Low extremity body model for large scale purposes

There is a lot of body models used in Biomechanical laboratory worldwide. Some of them are product of particular Research Laboratories but mostly they are bound together with various hardware/software system vendors. Especially wide spread are models for Gait analysis and among them body models for low extremities. Among existing models we can found various advantages and disadvantages. Laboratories choices depend on their major purposes for which they are ground for. Better equipped laboratories can afford use of more complex models for more reliable data. But there are also a lot of practical conditions that influence a particular model choice. Duration of acquisition sequence together with patient preparation can influence the data and also patient readiness to participate in testing. Factors that can prolong testing are number of used markers, model sensitivity on accurate marker placement, furthermore number of direct taken anthropometric variables etc. A Goal of model presented with this paper is in first order its usability for fast gait analysis and especially for sport. Testing with this model can be proceed in short pants and even wearing shoes. In this work, presented model and gait parameters calculated on it will be compared with parameters gathered from the same acquisitions using well known Helen Hayes model. HH model is chosen as one of the most acceptable and practical model today. Use of model presented with this paper asks for two acquisitions sets - static and dynamic set. Dynamic set need only 9 optical marker and static set need additional 14 marker for calculating anthropometric relations. Also there remain 5 anthropometric measures to take directly. Helen Hayes model asks for 15 optical marker for both, static and dynamic acquisition and also 19 directly taken anthropometric measures. Model is very fast for patient testing and optical data reconstruction. Patient has not impression of wearing some technical equipment on himself and also feels free for all kind of complex movement.
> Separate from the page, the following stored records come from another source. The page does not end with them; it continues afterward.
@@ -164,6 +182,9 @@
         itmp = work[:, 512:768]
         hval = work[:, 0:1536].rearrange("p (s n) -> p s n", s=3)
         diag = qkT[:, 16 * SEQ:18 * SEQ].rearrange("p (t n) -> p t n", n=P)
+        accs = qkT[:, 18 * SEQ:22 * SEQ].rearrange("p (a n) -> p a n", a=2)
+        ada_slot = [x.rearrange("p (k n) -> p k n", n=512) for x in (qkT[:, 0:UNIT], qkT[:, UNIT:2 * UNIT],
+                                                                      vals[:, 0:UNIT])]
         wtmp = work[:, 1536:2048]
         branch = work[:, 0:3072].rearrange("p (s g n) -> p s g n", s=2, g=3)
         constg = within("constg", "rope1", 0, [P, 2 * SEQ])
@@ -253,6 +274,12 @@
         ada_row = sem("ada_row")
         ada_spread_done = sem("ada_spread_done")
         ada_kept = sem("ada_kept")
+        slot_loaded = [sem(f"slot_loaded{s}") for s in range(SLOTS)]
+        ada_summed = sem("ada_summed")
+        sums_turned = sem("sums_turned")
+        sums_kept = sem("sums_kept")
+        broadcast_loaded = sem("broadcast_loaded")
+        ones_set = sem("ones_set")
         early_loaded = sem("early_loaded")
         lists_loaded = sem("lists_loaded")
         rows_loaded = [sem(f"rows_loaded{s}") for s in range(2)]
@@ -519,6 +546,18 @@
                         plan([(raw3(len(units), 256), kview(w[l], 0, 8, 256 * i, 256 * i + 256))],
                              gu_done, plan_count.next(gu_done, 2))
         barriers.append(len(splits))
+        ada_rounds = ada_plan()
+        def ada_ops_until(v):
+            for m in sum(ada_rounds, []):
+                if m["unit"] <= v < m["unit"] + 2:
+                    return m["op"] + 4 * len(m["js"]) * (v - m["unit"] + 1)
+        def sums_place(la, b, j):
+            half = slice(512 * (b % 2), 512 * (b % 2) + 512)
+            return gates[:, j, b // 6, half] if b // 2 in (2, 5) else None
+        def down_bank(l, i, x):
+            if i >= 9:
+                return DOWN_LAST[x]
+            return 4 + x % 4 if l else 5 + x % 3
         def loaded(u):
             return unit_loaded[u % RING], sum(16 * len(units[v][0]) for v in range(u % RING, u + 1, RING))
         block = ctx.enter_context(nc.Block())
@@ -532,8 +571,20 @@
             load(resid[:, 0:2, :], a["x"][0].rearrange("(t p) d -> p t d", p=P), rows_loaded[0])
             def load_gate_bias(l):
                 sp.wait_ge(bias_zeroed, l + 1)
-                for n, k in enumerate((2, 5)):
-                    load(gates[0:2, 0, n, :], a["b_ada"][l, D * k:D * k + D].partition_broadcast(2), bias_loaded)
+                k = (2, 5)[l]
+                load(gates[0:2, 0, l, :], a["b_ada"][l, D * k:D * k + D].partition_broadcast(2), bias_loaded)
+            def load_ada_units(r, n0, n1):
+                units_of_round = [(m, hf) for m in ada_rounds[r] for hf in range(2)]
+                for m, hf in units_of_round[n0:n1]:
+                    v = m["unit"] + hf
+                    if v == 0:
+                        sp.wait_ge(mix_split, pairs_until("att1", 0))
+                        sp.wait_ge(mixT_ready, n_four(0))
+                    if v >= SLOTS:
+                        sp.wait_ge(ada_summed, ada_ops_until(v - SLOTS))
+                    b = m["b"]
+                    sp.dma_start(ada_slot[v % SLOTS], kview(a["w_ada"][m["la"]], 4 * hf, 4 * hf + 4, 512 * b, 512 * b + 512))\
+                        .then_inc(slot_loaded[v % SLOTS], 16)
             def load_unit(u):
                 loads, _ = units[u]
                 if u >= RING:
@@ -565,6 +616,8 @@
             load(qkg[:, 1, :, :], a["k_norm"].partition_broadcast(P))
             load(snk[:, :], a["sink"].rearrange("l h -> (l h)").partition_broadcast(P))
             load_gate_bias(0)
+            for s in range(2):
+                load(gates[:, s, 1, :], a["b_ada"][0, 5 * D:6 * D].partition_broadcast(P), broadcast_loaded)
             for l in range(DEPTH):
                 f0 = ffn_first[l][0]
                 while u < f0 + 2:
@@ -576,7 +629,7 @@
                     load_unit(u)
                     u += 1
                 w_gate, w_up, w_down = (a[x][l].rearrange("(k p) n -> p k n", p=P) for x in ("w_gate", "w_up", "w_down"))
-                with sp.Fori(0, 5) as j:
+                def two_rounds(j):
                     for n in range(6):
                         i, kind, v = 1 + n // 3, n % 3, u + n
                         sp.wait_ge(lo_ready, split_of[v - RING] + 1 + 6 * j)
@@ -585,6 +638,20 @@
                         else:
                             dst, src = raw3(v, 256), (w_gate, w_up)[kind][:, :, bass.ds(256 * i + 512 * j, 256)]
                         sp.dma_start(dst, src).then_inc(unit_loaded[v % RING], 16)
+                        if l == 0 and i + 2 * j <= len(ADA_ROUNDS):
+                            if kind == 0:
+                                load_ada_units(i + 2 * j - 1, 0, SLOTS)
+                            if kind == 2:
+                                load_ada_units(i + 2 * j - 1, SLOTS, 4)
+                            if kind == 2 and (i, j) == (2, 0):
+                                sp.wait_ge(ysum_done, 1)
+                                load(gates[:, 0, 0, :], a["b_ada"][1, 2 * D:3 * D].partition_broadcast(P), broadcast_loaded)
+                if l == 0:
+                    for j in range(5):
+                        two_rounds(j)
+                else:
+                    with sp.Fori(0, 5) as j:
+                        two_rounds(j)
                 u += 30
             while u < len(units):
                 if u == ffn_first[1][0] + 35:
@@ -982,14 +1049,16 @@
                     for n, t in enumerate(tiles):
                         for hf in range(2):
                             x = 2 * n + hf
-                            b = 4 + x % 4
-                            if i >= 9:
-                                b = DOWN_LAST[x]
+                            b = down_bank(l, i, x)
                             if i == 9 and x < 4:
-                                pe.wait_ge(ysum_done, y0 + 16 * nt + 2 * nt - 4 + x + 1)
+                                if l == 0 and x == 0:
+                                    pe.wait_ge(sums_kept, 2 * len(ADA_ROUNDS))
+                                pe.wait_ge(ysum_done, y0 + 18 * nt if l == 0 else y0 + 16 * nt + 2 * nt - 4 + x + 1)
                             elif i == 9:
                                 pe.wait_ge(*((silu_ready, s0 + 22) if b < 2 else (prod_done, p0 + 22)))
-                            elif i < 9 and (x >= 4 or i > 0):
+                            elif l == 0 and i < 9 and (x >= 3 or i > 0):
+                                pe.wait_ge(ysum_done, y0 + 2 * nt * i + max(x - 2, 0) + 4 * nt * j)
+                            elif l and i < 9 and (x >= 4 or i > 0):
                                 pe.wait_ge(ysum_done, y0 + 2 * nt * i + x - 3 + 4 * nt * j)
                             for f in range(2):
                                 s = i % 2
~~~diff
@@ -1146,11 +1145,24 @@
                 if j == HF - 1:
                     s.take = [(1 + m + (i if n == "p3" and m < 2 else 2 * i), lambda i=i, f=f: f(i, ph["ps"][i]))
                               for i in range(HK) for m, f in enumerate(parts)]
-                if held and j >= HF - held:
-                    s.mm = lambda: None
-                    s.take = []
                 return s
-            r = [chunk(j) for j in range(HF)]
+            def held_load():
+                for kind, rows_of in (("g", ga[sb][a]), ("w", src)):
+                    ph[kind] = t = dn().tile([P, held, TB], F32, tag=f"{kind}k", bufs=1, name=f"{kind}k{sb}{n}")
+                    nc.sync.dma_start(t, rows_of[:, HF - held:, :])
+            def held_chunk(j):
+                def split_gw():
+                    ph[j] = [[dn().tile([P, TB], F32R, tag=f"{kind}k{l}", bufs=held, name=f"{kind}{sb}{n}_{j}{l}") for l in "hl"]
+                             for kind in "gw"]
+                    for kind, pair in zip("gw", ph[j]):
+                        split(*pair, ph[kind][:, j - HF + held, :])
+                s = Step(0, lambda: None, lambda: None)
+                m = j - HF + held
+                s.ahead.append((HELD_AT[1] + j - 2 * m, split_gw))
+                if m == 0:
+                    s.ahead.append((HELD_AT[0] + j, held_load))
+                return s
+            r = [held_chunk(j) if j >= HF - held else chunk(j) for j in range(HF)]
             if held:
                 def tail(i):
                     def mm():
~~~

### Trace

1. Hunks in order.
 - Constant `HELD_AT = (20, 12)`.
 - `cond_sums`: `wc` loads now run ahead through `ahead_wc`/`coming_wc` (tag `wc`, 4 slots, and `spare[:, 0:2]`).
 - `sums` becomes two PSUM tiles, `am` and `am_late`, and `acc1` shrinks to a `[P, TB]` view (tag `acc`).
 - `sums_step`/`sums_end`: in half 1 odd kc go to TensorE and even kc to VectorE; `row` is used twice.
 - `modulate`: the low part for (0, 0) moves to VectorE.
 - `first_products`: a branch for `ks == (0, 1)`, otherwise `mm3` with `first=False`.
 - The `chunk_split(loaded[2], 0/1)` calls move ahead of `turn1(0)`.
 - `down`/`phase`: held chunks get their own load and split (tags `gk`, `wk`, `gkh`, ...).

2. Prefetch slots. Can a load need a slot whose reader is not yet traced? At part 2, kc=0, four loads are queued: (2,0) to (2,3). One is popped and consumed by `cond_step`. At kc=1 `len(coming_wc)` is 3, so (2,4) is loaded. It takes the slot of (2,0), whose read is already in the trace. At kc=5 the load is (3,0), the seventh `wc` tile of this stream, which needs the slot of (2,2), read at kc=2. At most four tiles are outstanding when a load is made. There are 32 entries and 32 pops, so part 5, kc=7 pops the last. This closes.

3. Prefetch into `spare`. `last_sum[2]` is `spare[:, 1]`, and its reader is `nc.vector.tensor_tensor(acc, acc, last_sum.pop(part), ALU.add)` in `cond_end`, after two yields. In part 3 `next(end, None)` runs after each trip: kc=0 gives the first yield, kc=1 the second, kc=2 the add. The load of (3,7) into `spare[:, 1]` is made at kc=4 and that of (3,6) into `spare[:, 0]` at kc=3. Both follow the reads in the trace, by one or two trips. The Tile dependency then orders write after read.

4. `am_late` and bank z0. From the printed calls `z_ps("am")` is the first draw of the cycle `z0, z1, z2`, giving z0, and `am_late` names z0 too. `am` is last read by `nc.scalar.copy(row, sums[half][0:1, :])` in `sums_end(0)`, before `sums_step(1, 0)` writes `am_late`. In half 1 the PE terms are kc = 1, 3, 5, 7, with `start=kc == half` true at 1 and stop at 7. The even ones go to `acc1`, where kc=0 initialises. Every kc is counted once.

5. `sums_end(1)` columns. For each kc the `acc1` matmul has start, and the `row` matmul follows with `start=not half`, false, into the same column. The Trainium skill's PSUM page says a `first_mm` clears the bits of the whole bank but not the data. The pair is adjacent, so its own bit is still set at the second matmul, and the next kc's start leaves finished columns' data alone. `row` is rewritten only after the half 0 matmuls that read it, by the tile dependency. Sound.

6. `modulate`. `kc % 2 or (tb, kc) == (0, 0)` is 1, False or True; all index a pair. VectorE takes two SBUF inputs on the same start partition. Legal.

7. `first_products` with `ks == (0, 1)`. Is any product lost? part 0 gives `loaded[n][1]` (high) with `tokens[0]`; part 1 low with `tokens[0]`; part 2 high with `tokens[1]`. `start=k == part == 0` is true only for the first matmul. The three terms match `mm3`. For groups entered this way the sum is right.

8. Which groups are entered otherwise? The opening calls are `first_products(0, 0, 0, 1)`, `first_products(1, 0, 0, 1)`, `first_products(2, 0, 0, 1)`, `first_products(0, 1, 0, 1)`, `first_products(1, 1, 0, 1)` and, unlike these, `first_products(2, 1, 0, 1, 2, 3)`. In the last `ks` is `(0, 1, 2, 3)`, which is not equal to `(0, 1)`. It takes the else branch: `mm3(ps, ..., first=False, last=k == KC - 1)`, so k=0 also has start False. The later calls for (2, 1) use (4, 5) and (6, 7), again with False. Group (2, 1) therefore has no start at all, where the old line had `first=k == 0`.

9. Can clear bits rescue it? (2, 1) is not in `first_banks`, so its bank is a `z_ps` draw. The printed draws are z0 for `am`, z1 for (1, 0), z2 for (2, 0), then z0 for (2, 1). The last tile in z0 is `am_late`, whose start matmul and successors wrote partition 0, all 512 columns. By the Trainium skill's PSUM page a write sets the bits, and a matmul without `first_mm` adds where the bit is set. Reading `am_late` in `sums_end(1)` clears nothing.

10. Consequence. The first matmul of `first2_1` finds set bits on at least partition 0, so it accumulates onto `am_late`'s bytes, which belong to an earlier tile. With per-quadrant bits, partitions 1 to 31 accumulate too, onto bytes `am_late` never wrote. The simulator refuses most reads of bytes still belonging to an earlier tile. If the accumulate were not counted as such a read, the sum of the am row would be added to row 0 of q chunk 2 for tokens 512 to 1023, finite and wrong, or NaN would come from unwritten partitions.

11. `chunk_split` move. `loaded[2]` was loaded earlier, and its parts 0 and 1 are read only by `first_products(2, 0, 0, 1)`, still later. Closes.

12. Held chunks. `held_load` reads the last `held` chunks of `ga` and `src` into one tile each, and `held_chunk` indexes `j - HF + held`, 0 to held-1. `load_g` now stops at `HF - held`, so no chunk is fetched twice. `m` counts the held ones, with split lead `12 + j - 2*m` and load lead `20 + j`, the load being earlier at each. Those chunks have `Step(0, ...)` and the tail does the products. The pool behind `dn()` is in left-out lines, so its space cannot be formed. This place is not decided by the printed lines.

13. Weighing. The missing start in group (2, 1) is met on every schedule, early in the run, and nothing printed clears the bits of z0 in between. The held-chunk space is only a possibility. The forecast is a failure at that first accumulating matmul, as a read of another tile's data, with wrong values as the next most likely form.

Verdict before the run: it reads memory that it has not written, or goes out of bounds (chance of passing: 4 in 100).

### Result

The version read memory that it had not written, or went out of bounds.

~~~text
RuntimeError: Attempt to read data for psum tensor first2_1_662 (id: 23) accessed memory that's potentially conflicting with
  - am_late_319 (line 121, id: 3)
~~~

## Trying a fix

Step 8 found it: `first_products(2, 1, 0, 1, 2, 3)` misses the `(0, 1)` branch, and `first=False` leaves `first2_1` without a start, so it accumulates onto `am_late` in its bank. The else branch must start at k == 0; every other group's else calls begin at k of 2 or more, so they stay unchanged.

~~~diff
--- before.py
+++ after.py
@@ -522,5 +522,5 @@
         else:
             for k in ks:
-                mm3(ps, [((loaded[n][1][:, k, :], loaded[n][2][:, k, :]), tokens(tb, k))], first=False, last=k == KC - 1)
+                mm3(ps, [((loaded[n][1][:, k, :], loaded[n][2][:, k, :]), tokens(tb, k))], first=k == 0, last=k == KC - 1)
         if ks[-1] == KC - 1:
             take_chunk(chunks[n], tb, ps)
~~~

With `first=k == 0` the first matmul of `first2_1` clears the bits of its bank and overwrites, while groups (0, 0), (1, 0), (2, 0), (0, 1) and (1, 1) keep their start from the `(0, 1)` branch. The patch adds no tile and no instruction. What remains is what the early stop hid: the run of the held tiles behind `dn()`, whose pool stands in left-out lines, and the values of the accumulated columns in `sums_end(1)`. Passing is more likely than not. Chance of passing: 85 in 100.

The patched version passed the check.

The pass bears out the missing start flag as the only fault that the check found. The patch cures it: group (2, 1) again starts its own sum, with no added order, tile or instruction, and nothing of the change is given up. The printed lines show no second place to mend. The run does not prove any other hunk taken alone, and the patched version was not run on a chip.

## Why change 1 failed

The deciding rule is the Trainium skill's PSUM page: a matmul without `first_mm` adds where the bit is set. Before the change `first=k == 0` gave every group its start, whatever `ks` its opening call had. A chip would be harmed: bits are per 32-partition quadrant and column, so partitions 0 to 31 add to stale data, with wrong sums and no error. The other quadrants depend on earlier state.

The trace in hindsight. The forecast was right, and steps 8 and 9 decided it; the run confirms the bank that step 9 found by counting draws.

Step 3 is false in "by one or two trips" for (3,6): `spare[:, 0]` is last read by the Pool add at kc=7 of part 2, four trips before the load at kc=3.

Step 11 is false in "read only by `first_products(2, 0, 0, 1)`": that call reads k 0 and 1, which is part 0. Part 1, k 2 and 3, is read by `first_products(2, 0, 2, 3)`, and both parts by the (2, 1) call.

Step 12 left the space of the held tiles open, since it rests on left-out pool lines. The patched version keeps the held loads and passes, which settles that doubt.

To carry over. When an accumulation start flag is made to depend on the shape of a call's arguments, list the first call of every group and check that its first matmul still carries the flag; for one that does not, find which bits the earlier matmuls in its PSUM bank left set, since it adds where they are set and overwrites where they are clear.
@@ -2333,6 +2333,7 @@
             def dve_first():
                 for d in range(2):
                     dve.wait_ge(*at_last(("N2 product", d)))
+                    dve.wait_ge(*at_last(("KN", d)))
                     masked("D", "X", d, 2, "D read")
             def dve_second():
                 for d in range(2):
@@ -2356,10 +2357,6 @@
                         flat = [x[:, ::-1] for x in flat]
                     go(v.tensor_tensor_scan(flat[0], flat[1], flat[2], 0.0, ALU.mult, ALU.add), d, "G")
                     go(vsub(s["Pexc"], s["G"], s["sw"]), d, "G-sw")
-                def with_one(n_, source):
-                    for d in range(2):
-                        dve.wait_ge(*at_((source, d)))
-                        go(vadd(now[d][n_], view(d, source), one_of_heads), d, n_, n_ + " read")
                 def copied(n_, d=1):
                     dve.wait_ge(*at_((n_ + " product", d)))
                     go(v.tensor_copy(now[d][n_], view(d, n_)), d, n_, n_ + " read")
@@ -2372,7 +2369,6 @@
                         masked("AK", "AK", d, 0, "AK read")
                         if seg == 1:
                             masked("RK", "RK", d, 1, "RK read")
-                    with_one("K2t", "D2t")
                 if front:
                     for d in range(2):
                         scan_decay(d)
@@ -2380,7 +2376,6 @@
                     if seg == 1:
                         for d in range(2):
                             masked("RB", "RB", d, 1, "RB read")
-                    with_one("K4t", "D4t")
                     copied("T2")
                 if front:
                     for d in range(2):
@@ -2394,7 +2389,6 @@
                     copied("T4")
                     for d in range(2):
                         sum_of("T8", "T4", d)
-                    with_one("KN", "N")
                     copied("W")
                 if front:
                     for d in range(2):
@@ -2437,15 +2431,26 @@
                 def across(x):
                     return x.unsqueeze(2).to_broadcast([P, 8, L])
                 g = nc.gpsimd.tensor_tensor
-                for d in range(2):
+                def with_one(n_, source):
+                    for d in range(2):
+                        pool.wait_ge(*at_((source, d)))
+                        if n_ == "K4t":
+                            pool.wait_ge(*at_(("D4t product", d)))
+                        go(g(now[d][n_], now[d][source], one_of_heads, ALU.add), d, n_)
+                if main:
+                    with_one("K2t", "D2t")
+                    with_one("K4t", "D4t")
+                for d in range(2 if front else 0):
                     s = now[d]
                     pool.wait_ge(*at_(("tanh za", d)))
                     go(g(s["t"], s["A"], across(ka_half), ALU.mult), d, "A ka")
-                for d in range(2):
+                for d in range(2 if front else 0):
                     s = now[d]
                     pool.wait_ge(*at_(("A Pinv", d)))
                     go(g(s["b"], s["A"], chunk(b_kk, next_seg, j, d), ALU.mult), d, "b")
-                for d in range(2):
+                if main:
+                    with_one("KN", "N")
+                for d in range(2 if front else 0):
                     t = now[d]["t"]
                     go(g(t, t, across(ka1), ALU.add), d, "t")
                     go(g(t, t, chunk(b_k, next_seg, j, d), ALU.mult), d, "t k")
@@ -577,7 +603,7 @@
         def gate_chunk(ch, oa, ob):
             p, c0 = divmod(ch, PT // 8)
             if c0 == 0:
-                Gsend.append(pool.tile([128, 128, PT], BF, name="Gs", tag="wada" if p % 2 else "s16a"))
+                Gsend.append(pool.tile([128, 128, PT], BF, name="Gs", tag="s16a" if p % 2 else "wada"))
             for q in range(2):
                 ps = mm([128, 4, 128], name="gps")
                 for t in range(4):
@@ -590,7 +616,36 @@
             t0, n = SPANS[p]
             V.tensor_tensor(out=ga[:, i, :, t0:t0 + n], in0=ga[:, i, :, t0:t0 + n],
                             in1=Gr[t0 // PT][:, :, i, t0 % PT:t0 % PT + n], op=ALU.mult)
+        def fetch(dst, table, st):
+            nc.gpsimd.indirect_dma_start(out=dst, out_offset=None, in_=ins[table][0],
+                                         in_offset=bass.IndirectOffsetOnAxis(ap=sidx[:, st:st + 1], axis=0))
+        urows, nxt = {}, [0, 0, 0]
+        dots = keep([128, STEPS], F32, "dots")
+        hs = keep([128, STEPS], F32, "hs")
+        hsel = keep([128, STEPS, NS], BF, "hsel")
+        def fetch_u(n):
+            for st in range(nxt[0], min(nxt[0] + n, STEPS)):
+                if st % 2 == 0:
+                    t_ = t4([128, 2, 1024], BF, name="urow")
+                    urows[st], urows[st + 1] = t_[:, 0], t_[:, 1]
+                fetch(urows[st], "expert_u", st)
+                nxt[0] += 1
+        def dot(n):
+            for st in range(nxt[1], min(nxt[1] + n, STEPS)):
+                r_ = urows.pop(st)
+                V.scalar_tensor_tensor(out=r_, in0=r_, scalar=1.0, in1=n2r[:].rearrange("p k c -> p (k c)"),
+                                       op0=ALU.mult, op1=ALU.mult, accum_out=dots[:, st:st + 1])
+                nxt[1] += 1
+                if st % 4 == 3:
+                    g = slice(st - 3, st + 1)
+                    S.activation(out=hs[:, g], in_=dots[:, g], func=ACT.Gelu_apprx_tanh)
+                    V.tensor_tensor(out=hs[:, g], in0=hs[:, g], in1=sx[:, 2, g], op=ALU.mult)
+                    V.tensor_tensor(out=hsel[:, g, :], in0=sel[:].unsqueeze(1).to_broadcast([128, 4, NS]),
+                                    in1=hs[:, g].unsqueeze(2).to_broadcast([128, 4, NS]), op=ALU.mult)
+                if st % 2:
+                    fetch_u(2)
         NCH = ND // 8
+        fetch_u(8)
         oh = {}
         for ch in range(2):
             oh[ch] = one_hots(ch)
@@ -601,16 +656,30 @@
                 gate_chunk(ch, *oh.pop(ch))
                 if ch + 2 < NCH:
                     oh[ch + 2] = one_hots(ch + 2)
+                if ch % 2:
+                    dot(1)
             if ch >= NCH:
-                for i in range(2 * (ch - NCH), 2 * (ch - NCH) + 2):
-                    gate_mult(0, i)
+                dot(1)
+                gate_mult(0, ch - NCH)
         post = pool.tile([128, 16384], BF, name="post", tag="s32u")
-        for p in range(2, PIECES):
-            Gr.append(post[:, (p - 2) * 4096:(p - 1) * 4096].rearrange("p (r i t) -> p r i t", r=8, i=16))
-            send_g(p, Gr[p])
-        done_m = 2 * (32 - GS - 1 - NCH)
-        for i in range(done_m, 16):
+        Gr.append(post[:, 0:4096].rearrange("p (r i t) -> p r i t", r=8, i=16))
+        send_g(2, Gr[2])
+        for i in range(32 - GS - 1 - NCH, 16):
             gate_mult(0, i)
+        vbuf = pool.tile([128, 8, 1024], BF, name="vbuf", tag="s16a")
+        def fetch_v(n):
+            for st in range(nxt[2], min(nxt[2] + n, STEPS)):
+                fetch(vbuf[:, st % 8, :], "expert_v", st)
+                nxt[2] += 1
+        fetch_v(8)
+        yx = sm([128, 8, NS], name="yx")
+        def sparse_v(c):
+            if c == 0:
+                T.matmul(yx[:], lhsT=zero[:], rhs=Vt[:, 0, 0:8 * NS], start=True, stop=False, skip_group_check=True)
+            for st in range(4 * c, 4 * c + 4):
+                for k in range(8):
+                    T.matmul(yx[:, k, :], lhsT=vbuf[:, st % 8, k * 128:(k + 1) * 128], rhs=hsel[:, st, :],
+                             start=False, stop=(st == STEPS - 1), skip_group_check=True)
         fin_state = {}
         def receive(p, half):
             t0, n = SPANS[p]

A human body model for movement analysis using optoelectronic system

Human motion analysis asks frequently for determination of kinetic and kinematic data. This work proposes method to model human body as a linkage of rigid segments and to compute so called body segment parameters (BSP). Calculated BSP combined with 3D optoelectronic (kinematic) system data allow also kinetic analysis of human motion. Proposed body model is based on Helen-Hayes protocol. Modifications are introduced which makes it more robust to analyze movements where ASIS markers are usually hidden from camera, such as running, jumping etc. Moreover, alternative way of computing anthropometric measurements, needed for computation of BSP, is suggested via additional marker set. It is believed that these extra markers are acceptable compromise which in turn saves preparation time for patient in comparison where anthropometric measurements are obtained with various tape measures and calipers. Ultimate accuracy of inverse dynamic values is highly dependent on accuracy of BSP and 3D reconstruction. The later one is in turn greatly influenced by system calibration, i.e. cameras parameters computation. Another part of this work brings up the issue of calibration. A method to calibrate 3D optoelectronic system was proposed which exploits certain geometric entities defined within it, i.e. it takes advantage of orthogonal calibration tools. Proposed method simplifies typical camera calibration procedure of 3D kinematic systems. Validation of proposed body model has been successfully undertaken by comparing results with widely accepted model which uses Helen-Hayes protocol. Additionally validation is preformed through check of segments power calculation in two different ways: direct computation and derivation of total segment energies. Validation of proposed camera calibration has been carried out through reconstruction and analysis of points in space which position, i.e. mutual distance was known with high degree of accuracy in advance. Obtained accuracy is quite comparable, if not even better, with commercially available 3D kinematic systems.